The problem with this is that a dentry on a shrinker list still has
DCACHE_LRU_LIST set to indicate ->d_lru is in use. The additional
DCACHE_SHRINK_LIST flag denotes whether the dentry is on LRU or a
shrink related list. Therefore if a relevant operation (i.e. unlink)
occurs while a dentry is present on a shrinker list, and the
associated codepath only checks for DCACHE_LRU_LIST, then it is
technically possible to modify the negative dentry count for a
dentry that is off the LRU. Since the shrinker list related helpers
do not modify the negative dentry count (because non-LRU dentries
should not be included in the count) when the dentry is ultimately
removed from the shrinker list, this can cause the negative dentry
count to become permanently inaccurate.
This problem can be reproduced via a heavy file create/unlink vs.

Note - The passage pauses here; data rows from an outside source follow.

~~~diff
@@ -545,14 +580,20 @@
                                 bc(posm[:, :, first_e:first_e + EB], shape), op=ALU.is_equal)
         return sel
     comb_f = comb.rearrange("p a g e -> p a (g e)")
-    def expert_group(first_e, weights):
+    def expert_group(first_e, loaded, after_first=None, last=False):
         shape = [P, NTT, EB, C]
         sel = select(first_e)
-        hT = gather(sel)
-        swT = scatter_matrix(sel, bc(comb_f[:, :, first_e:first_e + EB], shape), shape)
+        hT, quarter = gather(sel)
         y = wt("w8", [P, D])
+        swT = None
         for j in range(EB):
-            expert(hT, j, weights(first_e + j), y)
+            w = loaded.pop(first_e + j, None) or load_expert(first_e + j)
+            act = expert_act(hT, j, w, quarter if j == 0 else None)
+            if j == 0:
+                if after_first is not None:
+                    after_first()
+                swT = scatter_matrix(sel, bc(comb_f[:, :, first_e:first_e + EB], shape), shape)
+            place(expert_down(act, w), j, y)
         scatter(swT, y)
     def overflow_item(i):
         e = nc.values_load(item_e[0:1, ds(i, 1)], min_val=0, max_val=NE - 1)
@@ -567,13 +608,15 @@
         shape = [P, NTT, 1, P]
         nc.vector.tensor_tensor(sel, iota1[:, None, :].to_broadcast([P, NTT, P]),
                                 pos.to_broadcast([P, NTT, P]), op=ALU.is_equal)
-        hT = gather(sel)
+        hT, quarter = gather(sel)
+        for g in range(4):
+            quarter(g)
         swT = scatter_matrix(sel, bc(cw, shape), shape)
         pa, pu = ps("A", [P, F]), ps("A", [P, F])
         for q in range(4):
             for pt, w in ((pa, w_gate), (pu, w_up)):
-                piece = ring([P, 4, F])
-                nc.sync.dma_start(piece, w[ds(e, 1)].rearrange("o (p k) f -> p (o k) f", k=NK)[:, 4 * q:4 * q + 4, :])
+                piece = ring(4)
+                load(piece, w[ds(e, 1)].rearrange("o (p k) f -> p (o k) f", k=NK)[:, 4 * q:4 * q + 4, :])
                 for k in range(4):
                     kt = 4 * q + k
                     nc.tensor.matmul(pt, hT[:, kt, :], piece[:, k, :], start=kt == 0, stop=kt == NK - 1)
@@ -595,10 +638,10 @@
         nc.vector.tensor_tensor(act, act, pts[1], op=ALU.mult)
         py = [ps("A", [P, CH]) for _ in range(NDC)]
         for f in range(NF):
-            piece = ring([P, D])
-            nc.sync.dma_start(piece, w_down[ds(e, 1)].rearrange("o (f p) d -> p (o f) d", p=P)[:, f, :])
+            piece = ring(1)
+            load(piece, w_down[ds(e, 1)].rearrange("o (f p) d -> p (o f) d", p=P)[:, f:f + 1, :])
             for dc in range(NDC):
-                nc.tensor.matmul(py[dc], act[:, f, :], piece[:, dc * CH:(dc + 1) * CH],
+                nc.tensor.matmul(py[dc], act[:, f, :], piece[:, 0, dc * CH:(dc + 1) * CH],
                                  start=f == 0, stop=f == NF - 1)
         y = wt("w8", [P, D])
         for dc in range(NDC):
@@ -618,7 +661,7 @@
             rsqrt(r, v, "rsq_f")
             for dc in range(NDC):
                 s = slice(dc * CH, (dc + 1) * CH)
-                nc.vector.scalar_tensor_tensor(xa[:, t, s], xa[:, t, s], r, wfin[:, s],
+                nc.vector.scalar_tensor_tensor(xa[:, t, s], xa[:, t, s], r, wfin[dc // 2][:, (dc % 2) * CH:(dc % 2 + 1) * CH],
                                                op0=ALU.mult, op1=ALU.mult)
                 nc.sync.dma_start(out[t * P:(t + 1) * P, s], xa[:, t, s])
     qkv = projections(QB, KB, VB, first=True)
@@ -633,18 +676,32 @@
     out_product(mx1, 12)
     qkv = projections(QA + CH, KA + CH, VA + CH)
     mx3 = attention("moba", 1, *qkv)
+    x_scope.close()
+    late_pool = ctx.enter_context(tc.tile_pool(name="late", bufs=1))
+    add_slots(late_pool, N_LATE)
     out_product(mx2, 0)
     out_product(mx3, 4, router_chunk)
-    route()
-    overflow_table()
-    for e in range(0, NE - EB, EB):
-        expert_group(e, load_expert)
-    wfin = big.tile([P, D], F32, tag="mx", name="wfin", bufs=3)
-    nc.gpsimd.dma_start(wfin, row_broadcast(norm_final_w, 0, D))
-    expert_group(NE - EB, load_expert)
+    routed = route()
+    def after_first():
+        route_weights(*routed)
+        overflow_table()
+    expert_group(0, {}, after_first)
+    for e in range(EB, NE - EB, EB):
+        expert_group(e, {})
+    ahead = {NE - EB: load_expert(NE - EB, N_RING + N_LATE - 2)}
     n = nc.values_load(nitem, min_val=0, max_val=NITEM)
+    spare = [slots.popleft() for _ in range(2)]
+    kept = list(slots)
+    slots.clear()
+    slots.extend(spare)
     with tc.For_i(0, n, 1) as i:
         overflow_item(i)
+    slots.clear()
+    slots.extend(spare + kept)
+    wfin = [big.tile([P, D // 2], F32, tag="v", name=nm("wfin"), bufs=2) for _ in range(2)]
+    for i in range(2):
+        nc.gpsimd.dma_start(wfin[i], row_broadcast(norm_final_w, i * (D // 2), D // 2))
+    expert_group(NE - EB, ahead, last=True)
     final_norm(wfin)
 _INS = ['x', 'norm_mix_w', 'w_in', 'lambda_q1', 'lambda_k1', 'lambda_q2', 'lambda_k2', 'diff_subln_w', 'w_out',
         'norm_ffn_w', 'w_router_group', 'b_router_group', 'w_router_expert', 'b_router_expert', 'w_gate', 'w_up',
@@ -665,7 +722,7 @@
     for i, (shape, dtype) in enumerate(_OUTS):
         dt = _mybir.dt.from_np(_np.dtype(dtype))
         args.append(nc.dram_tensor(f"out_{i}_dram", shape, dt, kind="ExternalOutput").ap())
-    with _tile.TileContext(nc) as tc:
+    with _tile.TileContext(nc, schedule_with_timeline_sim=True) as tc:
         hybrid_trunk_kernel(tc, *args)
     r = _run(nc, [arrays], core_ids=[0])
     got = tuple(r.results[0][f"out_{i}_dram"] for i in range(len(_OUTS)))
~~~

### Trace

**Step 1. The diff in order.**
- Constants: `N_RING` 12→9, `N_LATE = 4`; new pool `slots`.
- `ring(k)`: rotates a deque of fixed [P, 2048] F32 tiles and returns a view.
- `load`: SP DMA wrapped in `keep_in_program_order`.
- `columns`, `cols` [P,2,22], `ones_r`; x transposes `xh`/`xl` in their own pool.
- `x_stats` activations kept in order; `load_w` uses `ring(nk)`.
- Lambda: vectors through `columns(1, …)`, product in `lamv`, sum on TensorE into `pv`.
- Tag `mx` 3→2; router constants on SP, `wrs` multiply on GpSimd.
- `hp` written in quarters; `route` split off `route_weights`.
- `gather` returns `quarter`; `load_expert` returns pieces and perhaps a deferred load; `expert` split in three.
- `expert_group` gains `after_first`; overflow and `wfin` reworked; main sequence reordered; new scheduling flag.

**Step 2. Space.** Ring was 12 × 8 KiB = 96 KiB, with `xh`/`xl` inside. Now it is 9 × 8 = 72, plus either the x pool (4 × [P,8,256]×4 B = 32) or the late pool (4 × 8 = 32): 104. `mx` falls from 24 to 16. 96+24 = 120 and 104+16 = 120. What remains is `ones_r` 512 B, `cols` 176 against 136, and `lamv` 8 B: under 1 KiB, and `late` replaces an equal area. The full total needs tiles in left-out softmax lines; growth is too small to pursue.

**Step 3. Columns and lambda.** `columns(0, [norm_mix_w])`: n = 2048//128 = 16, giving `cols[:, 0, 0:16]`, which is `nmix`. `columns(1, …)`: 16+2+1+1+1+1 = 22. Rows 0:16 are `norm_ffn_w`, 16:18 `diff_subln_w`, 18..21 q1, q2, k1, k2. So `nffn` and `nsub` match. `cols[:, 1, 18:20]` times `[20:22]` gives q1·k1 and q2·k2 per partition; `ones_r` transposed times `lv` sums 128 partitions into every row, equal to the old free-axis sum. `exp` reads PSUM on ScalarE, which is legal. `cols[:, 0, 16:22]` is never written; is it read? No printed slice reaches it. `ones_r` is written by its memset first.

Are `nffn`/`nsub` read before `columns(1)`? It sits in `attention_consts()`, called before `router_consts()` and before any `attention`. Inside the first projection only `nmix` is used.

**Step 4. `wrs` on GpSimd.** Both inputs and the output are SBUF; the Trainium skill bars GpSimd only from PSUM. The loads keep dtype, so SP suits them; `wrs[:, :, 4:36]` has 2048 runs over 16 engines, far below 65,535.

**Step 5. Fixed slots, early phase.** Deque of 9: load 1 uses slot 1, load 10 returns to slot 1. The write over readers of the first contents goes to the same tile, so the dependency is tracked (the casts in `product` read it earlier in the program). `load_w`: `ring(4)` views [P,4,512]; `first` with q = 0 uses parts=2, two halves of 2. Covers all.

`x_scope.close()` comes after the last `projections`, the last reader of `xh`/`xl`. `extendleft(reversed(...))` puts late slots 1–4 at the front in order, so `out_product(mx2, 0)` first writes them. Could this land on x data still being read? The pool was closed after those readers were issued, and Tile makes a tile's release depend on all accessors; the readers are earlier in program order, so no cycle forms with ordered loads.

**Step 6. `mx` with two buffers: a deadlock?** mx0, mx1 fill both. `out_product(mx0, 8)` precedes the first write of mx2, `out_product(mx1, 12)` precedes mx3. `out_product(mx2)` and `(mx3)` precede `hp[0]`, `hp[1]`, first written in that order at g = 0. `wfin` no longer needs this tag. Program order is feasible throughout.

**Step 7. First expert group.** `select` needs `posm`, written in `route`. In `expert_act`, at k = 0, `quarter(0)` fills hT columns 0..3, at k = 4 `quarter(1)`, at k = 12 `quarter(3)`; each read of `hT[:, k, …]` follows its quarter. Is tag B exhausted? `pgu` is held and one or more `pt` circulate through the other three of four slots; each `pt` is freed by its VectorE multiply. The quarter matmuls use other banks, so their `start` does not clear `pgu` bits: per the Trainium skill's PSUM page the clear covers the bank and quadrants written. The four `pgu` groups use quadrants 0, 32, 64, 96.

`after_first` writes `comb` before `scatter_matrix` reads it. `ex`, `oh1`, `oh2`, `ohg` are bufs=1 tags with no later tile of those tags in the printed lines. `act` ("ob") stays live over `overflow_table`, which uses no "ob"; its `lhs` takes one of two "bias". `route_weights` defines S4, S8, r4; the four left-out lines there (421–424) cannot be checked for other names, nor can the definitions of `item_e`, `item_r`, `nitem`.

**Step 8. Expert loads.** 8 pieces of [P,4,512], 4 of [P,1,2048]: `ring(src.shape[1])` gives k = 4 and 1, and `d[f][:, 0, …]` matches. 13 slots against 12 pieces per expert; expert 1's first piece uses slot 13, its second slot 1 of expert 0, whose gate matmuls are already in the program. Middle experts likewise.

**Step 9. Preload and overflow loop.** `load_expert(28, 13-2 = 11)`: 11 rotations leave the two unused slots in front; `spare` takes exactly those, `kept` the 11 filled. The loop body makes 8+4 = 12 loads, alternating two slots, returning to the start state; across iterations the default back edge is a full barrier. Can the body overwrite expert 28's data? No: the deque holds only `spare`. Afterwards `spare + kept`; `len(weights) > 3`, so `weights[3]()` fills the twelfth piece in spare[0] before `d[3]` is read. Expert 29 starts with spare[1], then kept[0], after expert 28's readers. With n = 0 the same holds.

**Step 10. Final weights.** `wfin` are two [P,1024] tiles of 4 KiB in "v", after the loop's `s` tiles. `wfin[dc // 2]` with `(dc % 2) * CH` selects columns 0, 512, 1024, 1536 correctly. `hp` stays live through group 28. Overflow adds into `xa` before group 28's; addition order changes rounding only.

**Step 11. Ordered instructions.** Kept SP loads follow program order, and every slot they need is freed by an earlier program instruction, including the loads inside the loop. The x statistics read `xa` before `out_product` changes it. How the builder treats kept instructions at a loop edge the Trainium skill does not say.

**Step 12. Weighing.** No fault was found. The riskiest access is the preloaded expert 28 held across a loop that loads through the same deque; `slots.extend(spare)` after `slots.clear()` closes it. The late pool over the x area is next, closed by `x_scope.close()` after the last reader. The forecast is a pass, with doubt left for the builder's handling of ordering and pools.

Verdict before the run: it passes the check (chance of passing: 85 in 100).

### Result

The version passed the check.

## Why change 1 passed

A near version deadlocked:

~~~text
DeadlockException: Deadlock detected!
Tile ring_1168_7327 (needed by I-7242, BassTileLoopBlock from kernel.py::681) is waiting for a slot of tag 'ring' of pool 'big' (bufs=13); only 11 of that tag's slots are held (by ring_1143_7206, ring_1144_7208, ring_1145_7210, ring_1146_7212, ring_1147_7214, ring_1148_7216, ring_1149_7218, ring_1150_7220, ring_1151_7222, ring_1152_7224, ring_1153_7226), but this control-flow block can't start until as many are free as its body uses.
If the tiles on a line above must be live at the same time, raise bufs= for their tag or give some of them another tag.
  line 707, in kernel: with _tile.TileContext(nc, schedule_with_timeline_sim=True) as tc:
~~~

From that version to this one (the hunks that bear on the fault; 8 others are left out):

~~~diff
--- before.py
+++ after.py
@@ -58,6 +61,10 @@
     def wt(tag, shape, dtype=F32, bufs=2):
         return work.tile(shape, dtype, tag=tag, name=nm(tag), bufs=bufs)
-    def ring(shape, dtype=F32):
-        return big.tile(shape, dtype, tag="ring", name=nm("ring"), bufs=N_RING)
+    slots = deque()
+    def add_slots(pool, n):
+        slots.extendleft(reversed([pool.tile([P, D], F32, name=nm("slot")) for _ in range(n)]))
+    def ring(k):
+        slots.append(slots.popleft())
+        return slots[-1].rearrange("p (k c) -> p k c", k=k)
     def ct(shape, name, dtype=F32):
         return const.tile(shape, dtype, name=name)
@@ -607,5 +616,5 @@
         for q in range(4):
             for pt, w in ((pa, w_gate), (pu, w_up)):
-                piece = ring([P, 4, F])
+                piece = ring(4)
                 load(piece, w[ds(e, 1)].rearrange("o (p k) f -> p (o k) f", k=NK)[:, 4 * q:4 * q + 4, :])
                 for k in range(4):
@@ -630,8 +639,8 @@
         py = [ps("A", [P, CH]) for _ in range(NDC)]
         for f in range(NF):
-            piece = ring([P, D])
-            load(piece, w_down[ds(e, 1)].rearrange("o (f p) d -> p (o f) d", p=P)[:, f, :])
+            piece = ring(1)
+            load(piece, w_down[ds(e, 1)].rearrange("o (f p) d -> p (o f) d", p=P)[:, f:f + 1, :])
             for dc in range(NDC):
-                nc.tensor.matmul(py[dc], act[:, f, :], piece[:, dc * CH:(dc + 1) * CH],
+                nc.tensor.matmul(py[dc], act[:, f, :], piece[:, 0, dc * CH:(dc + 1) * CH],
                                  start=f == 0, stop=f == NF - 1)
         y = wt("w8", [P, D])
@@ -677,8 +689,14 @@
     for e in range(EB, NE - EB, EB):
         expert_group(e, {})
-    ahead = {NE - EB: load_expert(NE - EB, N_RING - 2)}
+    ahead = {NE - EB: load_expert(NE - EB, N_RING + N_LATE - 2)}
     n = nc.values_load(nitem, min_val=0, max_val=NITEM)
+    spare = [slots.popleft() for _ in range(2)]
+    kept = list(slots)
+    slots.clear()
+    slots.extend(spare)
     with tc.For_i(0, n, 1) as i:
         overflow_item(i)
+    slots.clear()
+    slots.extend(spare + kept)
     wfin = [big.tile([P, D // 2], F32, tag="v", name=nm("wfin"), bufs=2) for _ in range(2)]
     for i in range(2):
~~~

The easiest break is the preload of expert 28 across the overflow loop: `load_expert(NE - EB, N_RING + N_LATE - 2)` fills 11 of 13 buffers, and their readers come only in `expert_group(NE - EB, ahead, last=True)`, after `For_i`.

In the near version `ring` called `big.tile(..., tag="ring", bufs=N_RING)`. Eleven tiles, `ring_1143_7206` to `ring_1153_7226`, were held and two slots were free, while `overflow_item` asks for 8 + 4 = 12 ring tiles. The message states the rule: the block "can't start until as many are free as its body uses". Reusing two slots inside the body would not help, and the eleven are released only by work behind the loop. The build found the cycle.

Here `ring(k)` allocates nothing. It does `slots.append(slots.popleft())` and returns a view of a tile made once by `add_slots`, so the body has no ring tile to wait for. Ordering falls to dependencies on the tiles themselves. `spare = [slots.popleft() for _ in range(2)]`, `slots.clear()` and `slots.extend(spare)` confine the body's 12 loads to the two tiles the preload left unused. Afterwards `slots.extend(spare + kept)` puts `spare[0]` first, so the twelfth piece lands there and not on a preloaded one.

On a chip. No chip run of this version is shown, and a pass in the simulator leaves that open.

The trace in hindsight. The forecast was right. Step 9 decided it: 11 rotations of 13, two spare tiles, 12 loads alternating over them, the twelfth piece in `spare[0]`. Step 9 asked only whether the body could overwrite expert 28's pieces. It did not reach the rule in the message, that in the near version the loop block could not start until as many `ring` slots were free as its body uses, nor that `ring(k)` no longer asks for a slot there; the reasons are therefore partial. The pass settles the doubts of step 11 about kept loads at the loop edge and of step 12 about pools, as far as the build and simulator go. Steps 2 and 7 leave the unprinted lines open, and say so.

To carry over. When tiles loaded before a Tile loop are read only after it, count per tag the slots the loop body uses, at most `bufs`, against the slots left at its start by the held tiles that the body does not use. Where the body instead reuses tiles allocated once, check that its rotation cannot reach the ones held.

drop_caches workload. On an 80xcpu system, I start 80 tasks each
running a 1k file create/delete loop, and one task spinning on
drop_caches. After 10 minutes or so of runtime, the idle/clean cache
negative dentry count increases from somewhere in the range of 5-10
entries to several hundred (and increasingly grows beyond
nr_dentry_unused).
Tweak the logic in the paths that turn a dentry negative or positive
to filter out the case where the dentry is present on a shrink
related list. This allows the above workload to maintain an accurate
negative dentry count.
Fixes: af0c9af1b3f6 ("fs/dcache: Track & report number of negative dentries")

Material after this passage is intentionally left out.